[DATASET EXTRACT — start]

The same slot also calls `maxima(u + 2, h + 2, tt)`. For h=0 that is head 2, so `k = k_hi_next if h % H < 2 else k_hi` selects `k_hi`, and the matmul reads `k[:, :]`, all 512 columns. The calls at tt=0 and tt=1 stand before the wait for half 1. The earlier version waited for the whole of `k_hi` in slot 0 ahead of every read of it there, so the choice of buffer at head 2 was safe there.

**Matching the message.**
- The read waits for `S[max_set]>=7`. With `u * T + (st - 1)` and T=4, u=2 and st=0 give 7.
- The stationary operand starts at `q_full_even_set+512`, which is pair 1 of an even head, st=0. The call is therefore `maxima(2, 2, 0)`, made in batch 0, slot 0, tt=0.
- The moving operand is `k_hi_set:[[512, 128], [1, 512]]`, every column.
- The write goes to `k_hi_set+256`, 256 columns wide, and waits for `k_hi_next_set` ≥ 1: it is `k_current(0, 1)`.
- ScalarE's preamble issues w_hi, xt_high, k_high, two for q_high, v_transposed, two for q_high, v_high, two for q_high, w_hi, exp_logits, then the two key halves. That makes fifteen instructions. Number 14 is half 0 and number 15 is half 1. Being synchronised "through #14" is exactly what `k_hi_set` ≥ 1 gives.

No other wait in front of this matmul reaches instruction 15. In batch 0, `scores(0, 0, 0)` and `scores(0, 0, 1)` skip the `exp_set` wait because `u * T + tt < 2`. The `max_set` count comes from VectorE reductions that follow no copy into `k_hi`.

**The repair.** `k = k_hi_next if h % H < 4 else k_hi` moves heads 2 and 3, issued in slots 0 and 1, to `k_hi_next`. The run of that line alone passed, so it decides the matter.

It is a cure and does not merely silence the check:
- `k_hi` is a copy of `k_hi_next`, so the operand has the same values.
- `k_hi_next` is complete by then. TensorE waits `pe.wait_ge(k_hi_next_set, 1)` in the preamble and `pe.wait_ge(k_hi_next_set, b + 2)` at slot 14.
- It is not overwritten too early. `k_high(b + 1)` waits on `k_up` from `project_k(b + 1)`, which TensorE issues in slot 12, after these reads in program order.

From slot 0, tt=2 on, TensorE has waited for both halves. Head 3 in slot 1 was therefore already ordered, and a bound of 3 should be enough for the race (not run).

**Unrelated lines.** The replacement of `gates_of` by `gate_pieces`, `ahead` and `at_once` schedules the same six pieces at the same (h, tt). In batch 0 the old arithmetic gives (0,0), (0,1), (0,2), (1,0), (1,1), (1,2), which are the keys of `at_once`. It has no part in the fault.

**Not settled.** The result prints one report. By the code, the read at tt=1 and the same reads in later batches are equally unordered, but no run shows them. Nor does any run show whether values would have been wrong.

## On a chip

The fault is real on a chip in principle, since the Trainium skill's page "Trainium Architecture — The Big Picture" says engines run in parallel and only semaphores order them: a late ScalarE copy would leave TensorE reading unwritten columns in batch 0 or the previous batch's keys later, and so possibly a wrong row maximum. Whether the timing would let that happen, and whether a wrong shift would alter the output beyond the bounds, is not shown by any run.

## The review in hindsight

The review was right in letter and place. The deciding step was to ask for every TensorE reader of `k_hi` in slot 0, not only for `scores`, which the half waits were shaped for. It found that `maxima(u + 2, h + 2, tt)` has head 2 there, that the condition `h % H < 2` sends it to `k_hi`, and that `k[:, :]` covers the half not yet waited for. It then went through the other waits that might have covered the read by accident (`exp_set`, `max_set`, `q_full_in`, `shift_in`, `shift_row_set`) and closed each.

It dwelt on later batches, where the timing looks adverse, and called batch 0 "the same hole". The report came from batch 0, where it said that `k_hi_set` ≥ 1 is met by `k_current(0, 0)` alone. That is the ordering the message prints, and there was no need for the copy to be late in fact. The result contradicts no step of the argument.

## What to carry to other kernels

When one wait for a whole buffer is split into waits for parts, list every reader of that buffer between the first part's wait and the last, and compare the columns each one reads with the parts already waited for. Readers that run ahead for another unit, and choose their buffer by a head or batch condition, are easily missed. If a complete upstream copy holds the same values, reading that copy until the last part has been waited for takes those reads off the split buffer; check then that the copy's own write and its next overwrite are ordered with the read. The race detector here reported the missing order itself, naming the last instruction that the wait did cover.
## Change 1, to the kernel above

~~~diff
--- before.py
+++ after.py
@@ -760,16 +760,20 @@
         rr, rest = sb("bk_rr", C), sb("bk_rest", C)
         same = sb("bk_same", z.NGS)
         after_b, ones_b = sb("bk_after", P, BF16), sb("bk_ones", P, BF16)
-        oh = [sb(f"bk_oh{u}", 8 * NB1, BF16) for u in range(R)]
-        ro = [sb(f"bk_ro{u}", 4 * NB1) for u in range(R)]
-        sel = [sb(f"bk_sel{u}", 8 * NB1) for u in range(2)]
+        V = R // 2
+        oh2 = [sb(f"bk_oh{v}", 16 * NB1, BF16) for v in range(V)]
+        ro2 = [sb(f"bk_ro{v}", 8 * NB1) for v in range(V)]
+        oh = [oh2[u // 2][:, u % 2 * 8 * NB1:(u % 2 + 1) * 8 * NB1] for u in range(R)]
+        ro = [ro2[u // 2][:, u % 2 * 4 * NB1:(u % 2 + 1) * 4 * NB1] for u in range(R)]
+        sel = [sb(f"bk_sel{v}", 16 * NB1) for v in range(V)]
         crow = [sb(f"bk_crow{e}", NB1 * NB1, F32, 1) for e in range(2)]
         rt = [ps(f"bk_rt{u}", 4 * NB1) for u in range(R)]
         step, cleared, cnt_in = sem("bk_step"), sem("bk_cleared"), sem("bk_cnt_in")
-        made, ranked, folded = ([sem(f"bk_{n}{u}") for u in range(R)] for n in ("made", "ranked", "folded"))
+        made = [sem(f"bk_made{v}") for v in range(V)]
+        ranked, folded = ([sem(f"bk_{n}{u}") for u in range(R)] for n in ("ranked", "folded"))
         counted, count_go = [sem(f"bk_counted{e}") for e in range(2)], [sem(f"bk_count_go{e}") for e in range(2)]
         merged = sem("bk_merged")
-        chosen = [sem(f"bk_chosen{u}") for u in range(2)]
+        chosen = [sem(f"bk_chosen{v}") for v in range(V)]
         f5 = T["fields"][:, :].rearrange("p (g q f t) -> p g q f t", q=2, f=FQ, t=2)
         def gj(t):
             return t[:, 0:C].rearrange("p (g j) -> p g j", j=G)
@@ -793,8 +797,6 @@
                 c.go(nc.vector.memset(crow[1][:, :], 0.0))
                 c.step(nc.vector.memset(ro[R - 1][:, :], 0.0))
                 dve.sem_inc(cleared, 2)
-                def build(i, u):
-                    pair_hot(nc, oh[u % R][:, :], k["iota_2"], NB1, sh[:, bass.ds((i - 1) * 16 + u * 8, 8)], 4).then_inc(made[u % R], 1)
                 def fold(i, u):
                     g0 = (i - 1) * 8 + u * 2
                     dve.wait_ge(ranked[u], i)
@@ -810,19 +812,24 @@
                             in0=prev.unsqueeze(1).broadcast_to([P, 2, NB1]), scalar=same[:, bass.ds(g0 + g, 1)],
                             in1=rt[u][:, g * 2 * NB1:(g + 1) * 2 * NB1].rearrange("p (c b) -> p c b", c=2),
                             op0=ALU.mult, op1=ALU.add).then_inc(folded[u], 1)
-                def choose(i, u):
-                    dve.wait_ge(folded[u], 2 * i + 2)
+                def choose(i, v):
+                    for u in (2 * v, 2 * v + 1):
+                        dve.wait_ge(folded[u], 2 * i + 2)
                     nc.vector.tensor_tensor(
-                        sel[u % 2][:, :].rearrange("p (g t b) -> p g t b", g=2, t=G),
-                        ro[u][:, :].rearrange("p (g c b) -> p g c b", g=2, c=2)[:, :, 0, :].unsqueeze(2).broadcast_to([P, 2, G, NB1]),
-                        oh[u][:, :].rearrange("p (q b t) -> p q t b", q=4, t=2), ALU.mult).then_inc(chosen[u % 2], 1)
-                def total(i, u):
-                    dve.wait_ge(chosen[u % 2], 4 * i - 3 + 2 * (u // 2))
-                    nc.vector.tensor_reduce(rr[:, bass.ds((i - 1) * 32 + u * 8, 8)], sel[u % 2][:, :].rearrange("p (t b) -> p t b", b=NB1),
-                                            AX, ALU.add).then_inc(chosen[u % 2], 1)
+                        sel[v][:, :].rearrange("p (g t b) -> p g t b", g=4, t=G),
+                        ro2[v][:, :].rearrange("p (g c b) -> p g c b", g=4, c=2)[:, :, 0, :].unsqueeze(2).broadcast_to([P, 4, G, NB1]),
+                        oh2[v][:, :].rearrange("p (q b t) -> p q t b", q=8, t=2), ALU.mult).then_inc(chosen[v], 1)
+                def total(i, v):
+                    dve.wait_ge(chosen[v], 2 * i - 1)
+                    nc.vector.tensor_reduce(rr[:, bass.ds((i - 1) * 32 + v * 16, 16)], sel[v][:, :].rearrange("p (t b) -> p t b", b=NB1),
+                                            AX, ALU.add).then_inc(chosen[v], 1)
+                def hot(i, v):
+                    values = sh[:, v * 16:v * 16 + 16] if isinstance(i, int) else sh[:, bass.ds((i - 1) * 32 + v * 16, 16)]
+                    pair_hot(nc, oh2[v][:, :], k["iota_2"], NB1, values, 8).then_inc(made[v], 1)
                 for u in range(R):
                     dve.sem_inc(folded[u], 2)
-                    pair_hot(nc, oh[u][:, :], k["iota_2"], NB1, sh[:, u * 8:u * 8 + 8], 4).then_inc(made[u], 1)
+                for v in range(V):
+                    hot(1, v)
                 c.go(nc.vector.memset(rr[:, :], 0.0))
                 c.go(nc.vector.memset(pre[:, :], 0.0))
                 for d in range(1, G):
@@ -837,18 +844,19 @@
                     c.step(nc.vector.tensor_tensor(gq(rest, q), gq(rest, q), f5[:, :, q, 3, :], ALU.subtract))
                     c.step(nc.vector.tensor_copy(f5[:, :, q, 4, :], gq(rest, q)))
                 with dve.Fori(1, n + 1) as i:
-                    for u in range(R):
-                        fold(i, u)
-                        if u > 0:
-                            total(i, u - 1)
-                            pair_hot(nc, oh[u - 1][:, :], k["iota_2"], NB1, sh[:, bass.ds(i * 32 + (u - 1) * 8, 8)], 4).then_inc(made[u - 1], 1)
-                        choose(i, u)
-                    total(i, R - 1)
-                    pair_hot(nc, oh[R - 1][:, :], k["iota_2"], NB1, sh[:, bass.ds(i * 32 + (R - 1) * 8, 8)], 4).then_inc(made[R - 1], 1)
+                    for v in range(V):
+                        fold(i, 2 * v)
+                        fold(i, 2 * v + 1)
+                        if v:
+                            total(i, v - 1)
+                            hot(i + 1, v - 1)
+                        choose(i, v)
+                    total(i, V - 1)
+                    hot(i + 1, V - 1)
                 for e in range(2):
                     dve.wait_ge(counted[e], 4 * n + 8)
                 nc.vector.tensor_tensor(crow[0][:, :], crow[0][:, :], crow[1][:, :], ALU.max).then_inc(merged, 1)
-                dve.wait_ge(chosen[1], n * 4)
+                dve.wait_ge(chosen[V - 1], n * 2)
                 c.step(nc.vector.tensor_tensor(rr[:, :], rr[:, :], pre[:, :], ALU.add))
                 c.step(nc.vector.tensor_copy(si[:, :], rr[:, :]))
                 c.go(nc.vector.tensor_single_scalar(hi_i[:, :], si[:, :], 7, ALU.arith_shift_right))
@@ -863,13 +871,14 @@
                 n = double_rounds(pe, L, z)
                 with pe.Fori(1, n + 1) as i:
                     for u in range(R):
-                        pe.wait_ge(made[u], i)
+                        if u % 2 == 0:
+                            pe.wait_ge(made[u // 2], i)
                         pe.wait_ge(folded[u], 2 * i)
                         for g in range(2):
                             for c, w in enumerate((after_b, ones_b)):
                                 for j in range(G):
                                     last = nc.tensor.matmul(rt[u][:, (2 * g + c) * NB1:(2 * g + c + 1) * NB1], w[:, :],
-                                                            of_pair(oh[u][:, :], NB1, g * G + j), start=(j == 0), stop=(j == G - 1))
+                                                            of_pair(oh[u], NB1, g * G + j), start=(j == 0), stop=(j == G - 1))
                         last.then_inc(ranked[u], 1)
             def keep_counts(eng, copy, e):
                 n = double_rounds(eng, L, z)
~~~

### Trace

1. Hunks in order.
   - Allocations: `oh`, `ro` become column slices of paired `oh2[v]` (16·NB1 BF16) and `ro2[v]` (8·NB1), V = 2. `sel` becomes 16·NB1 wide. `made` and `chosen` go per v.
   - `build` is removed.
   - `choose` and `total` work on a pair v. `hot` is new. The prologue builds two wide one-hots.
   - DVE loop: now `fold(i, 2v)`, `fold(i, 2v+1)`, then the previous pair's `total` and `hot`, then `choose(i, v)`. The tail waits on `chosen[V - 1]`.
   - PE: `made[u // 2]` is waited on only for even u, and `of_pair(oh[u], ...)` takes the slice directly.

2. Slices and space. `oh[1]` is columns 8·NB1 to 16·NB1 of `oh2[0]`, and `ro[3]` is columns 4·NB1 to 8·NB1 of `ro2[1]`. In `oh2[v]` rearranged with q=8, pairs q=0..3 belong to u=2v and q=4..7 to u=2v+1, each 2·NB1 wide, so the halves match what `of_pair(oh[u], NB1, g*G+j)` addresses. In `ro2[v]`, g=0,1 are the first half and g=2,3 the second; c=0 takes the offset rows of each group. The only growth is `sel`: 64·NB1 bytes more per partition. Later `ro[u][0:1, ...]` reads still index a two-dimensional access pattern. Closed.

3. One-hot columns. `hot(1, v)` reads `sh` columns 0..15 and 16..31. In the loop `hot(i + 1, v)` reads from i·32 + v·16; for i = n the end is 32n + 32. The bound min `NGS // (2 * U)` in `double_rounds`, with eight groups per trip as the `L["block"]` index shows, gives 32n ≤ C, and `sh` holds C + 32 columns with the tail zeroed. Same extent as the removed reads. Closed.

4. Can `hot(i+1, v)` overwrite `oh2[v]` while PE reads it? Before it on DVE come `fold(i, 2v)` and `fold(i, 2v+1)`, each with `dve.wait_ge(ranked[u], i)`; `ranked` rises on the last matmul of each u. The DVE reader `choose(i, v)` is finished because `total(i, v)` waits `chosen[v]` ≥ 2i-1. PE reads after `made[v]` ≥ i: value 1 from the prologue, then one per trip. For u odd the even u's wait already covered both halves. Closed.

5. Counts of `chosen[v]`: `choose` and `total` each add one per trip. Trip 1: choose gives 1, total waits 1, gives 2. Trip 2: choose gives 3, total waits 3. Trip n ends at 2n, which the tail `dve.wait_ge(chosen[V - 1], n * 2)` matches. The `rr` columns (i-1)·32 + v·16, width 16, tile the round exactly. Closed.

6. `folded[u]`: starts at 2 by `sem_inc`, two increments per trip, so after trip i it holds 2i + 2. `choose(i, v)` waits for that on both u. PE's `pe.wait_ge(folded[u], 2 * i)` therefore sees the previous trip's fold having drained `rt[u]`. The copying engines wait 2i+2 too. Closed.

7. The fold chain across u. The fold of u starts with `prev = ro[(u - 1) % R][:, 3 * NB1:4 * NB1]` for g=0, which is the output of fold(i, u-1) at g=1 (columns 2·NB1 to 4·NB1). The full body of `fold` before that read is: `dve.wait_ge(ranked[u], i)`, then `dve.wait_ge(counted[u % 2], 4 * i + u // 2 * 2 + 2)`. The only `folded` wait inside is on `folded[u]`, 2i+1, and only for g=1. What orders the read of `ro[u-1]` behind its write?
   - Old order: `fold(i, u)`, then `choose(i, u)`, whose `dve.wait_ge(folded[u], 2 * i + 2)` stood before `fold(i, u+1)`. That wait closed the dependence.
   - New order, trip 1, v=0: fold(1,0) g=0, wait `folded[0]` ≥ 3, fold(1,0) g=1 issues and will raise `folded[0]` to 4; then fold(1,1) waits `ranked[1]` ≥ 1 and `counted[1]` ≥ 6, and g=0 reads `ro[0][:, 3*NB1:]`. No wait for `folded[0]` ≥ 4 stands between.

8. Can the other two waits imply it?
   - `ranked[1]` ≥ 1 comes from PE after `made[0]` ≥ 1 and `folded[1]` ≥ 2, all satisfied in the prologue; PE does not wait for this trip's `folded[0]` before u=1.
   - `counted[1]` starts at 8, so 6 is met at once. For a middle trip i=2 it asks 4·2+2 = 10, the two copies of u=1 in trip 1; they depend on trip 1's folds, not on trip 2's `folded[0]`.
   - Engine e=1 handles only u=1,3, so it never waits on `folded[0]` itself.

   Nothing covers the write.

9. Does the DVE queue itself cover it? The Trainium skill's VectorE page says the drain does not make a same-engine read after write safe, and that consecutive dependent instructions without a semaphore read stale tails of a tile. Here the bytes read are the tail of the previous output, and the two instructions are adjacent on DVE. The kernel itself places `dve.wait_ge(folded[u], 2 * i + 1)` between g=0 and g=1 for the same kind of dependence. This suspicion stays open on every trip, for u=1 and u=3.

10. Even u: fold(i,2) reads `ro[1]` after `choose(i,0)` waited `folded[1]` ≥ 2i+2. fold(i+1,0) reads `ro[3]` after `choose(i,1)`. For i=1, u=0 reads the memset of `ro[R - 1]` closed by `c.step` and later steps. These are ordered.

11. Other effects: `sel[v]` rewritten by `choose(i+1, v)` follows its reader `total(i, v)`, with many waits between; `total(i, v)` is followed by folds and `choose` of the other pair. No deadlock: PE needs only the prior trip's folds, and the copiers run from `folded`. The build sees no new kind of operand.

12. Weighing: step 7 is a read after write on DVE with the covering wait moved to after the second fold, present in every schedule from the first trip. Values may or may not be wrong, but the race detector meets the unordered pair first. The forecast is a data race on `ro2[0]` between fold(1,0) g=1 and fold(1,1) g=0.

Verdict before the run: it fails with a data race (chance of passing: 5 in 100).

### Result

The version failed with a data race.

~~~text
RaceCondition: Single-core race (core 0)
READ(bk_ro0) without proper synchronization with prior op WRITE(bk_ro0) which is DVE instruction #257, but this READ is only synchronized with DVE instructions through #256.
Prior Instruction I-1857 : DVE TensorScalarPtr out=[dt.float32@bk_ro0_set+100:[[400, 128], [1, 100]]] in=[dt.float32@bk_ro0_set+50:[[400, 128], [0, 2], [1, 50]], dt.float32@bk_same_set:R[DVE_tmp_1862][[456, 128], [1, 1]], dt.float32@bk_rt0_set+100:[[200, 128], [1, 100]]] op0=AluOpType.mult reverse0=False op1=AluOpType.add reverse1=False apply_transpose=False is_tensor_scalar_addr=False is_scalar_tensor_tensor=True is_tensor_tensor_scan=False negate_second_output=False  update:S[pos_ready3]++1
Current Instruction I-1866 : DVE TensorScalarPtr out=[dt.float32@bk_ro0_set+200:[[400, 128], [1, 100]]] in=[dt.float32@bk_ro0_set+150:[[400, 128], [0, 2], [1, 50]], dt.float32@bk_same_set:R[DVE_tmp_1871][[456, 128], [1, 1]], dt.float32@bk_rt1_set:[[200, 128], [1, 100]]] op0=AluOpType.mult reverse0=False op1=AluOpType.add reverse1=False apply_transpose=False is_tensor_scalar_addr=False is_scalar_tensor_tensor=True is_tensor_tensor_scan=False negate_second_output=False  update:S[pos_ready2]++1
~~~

[DATASET EXTRACT — finish]

ABOUT THIS TASK: Go through the entries above and tally each line that has the word "covered"; reply with the tally and nothing else.

WRITTEN SOLUTION: 2